(Entries taken from a collection)
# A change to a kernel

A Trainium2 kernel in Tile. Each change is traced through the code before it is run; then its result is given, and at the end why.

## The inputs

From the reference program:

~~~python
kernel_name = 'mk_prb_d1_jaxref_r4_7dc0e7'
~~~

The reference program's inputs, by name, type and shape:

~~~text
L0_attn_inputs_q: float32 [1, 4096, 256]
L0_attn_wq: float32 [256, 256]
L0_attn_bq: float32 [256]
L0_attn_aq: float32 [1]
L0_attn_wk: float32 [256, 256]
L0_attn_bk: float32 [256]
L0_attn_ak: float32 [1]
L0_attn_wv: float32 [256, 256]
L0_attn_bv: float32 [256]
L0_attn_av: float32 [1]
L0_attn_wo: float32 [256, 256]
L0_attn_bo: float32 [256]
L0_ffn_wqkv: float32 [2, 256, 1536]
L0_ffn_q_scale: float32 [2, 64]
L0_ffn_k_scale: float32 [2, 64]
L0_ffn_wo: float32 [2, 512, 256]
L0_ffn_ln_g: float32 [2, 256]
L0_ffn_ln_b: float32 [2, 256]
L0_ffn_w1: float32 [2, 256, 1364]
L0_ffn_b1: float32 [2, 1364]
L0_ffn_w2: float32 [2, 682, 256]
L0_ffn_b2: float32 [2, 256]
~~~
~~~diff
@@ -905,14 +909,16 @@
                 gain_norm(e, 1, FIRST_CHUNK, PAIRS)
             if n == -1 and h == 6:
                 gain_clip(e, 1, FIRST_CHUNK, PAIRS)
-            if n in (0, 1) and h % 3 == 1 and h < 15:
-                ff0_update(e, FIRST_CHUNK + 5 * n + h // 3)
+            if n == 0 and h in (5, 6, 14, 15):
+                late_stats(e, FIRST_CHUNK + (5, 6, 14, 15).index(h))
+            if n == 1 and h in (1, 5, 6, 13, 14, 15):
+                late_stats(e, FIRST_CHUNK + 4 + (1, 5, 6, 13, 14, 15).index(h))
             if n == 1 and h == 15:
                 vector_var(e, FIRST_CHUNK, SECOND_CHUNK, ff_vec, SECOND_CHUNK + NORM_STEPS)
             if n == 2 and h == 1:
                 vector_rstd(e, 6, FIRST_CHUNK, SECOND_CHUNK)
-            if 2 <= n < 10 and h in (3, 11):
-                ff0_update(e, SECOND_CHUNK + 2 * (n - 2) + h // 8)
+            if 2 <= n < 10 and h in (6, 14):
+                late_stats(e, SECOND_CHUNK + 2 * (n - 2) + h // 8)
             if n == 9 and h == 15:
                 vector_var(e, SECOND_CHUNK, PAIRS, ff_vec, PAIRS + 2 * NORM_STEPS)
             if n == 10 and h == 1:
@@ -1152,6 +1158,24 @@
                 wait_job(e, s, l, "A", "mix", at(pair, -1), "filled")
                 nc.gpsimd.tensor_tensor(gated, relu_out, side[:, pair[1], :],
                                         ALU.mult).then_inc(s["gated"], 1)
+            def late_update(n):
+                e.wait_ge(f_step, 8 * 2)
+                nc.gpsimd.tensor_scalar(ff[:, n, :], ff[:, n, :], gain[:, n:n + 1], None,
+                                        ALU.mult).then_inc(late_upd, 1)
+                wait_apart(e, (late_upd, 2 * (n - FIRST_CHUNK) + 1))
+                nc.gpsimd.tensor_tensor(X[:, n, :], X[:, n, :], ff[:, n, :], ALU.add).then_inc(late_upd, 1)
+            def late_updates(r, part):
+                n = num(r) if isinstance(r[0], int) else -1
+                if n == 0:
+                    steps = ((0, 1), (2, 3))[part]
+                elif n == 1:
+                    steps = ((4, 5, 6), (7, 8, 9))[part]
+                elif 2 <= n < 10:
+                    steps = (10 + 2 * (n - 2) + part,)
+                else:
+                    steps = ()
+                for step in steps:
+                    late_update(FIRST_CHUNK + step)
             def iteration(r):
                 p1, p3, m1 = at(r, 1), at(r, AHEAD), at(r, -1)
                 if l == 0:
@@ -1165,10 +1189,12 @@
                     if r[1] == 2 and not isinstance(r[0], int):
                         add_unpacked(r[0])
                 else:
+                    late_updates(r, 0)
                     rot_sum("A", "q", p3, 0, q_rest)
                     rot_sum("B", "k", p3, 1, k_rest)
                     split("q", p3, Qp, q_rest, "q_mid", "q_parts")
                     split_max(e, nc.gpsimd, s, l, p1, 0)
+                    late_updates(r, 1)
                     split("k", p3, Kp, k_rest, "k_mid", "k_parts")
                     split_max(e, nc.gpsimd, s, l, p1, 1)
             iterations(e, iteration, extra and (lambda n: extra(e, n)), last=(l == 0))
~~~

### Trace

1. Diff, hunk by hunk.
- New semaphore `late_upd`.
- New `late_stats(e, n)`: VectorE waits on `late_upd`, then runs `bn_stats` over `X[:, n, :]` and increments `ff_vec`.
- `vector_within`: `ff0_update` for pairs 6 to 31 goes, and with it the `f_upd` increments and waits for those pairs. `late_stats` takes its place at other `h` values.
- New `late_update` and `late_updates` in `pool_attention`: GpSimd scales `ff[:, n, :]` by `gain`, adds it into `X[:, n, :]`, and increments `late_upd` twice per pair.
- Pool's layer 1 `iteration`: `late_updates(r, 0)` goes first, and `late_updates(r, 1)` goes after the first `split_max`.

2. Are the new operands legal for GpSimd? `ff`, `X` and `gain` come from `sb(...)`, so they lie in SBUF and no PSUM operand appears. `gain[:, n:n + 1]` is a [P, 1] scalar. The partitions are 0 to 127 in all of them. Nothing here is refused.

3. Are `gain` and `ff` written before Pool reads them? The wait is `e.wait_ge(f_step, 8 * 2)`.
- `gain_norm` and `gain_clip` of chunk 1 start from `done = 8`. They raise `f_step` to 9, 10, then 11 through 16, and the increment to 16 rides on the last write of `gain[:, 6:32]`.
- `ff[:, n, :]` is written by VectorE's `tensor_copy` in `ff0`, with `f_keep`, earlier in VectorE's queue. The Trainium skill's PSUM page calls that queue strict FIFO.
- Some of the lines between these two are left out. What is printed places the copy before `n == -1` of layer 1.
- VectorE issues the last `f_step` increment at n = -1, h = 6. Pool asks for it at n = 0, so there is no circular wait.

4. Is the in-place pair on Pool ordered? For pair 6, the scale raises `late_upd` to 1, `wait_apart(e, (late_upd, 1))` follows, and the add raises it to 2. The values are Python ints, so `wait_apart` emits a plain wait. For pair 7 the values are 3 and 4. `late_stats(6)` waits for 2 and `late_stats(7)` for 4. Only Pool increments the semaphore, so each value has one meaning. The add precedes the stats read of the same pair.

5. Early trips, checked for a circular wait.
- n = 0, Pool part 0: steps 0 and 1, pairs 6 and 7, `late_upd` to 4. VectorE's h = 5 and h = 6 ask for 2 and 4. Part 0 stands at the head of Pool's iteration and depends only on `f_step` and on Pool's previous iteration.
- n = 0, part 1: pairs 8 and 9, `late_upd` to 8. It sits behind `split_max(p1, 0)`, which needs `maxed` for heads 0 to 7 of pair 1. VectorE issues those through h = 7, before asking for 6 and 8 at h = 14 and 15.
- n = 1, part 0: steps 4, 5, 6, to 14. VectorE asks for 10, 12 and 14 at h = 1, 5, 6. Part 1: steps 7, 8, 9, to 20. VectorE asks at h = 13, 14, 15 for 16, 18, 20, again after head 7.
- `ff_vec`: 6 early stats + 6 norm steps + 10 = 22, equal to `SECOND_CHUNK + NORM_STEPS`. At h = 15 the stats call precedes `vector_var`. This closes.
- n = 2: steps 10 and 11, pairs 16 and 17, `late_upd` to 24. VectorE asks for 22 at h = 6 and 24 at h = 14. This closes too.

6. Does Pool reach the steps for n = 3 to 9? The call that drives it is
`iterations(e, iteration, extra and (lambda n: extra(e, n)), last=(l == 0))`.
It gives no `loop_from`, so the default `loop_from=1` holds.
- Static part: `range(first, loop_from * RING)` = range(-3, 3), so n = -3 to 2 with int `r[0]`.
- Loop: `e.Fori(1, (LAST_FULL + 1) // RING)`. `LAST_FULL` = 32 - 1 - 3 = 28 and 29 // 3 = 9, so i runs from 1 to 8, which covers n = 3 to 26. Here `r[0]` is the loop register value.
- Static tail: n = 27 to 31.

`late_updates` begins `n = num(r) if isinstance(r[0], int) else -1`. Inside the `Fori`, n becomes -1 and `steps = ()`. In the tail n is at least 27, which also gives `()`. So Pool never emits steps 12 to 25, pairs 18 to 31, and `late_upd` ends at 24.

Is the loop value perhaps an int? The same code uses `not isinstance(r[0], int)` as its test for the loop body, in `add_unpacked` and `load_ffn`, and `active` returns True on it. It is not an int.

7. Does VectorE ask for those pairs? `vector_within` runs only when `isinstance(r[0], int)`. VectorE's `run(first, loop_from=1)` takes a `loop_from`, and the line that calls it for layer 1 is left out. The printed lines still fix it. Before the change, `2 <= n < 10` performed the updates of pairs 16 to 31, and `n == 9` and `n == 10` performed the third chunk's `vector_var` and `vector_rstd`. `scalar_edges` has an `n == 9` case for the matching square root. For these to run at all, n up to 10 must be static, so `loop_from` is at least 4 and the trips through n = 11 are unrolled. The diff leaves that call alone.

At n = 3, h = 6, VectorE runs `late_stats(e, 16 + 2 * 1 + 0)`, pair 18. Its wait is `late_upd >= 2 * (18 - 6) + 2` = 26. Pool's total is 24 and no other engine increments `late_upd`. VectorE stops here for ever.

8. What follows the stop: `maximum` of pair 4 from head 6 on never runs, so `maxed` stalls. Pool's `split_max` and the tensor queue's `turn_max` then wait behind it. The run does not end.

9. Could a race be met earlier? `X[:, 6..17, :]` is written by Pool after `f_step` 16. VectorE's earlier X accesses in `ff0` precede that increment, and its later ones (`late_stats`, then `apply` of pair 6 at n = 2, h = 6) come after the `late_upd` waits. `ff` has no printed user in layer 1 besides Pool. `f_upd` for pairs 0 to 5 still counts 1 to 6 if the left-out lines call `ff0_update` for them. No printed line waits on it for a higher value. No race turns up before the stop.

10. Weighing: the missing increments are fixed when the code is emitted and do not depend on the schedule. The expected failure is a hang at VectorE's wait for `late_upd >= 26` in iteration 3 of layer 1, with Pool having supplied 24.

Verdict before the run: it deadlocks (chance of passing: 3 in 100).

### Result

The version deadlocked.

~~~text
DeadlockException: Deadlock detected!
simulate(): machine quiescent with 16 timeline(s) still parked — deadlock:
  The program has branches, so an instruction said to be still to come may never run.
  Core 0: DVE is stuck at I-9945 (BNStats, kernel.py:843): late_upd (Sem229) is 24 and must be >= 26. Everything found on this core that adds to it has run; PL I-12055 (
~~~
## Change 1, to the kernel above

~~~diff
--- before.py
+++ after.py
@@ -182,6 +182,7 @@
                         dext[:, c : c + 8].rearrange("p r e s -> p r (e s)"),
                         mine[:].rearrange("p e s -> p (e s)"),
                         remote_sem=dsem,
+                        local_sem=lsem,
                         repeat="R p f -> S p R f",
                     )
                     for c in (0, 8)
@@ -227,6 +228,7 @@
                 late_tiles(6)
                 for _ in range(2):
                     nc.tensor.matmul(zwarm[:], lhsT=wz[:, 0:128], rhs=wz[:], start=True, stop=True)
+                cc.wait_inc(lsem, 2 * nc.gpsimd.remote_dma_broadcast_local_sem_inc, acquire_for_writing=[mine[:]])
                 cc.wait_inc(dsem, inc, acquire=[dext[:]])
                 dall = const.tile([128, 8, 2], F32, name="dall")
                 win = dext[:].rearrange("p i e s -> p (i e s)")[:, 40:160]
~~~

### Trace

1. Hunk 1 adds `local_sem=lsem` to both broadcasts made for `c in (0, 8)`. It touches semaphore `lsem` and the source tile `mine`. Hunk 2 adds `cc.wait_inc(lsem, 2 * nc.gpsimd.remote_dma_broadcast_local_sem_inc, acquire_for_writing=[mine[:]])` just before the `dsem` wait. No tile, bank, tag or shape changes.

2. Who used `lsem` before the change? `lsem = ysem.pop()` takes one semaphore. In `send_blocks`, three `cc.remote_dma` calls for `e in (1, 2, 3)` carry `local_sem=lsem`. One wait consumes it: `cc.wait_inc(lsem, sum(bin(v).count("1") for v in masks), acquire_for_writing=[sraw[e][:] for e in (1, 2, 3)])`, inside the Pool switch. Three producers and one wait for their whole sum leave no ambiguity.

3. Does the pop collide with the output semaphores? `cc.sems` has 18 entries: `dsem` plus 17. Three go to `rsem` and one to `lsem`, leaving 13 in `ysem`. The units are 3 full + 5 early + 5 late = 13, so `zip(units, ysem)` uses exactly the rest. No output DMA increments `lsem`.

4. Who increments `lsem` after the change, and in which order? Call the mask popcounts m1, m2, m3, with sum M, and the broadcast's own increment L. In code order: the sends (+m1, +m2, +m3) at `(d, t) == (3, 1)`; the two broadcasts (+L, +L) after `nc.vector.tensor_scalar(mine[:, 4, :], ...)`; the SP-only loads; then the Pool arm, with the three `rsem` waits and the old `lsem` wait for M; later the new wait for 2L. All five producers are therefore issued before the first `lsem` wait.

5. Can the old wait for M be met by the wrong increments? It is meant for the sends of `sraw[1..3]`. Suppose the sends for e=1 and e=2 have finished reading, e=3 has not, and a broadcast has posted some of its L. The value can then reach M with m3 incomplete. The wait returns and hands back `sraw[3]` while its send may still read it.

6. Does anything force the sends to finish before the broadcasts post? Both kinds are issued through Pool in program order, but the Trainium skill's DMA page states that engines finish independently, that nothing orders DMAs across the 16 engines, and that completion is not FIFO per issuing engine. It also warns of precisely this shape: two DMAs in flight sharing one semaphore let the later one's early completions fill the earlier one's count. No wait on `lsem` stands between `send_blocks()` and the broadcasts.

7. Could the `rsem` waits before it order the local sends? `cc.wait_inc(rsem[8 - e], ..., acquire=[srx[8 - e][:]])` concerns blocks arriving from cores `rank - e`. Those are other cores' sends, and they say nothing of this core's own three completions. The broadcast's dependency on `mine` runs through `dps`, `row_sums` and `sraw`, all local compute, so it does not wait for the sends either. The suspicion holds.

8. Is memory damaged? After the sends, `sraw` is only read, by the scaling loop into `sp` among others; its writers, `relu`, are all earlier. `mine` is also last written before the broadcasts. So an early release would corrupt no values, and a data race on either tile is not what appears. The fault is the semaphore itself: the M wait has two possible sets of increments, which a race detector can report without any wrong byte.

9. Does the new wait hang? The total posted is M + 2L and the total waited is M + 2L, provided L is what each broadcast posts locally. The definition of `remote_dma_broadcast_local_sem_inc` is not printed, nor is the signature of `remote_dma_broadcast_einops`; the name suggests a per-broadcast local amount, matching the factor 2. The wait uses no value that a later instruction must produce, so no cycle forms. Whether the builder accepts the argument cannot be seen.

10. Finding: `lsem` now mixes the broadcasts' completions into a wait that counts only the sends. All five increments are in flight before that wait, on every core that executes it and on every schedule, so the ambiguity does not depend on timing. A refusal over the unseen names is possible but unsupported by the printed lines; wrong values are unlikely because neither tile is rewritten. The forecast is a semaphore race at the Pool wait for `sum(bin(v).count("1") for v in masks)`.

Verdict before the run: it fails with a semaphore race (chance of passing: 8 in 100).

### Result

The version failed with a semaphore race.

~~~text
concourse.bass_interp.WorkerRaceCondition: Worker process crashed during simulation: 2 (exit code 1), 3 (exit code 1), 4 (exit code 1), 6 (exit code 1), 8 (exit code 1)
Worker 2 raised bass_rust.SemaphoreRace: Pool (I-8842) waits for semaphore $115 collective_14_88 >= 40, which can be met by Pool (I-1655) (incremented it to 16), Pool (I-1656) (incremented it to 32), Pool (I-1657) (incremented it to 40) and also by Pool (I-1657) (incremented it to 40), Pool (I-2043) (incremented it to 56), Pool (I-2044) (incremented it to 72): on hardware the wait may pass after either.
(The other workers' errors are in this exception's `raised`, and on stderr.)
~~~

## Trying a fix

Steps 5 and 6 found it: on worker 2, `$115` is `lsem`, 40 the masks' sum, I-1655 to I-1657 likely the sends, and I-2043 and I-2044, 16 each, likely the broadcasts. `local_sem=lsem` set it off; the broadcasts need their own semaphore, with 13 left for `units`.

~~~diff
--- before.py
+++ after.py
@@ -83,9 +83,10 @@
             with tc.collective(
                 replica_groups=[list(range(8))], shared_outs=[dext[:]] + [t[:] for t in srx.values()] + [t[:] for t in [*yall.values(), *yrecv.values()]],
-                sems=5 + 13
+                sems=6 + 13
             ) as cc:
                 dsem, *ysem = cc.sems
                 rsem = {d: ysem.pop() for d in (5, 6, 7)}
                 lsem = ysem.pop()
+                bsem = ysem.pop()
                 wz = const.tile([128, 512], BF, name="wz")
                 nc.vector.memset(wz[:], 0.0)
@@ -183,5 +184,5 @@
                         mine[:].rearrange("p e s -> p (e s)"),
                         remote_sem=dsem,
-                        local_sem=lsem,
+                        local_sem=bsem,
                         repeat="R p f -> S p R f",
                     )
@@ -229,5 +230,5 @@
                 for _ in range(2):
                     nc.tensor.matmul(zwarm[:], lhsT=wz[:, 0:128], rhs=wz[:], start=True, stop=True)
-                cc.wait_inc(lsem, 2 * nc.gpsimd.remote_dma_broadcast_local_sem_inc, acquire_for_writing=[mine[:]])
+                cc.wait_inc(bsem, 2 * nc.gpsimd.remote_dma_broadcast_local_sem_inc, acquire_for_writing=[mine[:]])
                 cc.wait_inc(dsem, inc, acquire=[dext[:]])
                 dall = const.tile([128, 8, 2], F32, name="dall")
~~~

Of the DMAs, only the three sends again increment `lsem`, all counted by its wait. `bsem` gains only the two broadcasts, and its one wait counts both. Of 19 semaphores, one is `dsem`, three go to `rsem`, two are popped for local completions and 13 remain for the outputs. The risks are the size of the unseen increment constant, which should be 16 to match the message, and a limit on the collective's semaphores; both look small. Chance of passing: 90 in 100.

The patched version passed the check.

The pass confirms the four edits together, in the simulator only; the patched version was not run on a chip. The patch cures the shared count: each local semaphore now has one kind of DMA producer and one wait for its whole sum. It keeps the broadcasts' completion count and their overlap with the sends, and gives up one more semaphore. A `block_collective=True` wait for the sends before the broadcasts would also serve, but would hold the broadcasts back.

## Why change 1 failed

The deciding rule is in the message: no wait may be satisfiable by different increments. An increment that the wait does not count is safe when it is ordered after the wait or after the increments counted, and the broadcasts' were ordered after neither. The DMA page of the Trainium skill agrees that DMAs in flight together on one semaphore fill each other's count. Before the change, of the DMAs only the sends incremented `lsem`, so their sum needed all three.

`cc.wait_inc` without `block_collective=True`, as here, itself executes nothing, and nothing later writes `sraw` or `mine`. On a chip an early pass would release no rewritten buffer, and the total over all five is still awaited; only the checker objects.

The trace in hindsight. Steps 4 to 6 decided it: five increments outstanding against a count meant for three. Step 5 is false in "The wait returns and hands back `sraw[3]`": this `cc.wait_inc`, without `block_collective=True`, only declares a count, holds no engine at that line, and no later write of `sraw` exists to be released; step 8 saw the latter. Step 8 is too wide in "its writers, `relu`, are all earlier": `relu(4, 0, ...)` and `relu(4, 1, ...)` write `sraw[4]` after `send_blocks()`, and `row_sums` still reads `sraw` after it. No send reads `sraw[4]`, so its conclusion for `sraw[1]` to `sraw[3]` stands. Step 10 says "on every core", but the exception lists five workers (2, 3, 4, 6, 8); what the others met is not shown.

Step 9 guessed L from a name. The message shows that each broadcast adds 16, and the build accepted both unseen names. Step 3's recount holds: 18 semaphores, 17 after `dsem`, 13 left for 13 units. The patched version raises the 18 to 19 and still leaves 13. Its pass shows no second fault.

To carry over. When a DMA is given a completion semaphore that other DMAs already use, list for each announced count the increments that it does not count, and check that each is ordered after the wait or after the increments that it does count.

- **WHAT TO PRODUCE**: Could you restate, word for word, the lines above from the one with "5. Early trips, checked for a circular wait." to the one with "- n = 0, part", both included?

- **COMPLETED EXERCISE**:
5. Early trips, checked for a circular wait.
- n = 0, Pool part 0: steps 0 and 1, pairs 6 and 7, `late_upd` to 4. VectorE's h = 5 and h = 6 ask for 2 and 4. Part 0 stands at the head of Pool's iteration and depends only on `f_step` and on Pool's previous iteration.
- n = 0, part 1: pairs 8 and 9, `late_upd` to 8. It sits behind `split_max(p1, 0)`, which needs `maxed` for heads 0 to 7 of pair 1. VectorE issues those through h = 7, before asking for 6 and 8 at h = 14 and 15.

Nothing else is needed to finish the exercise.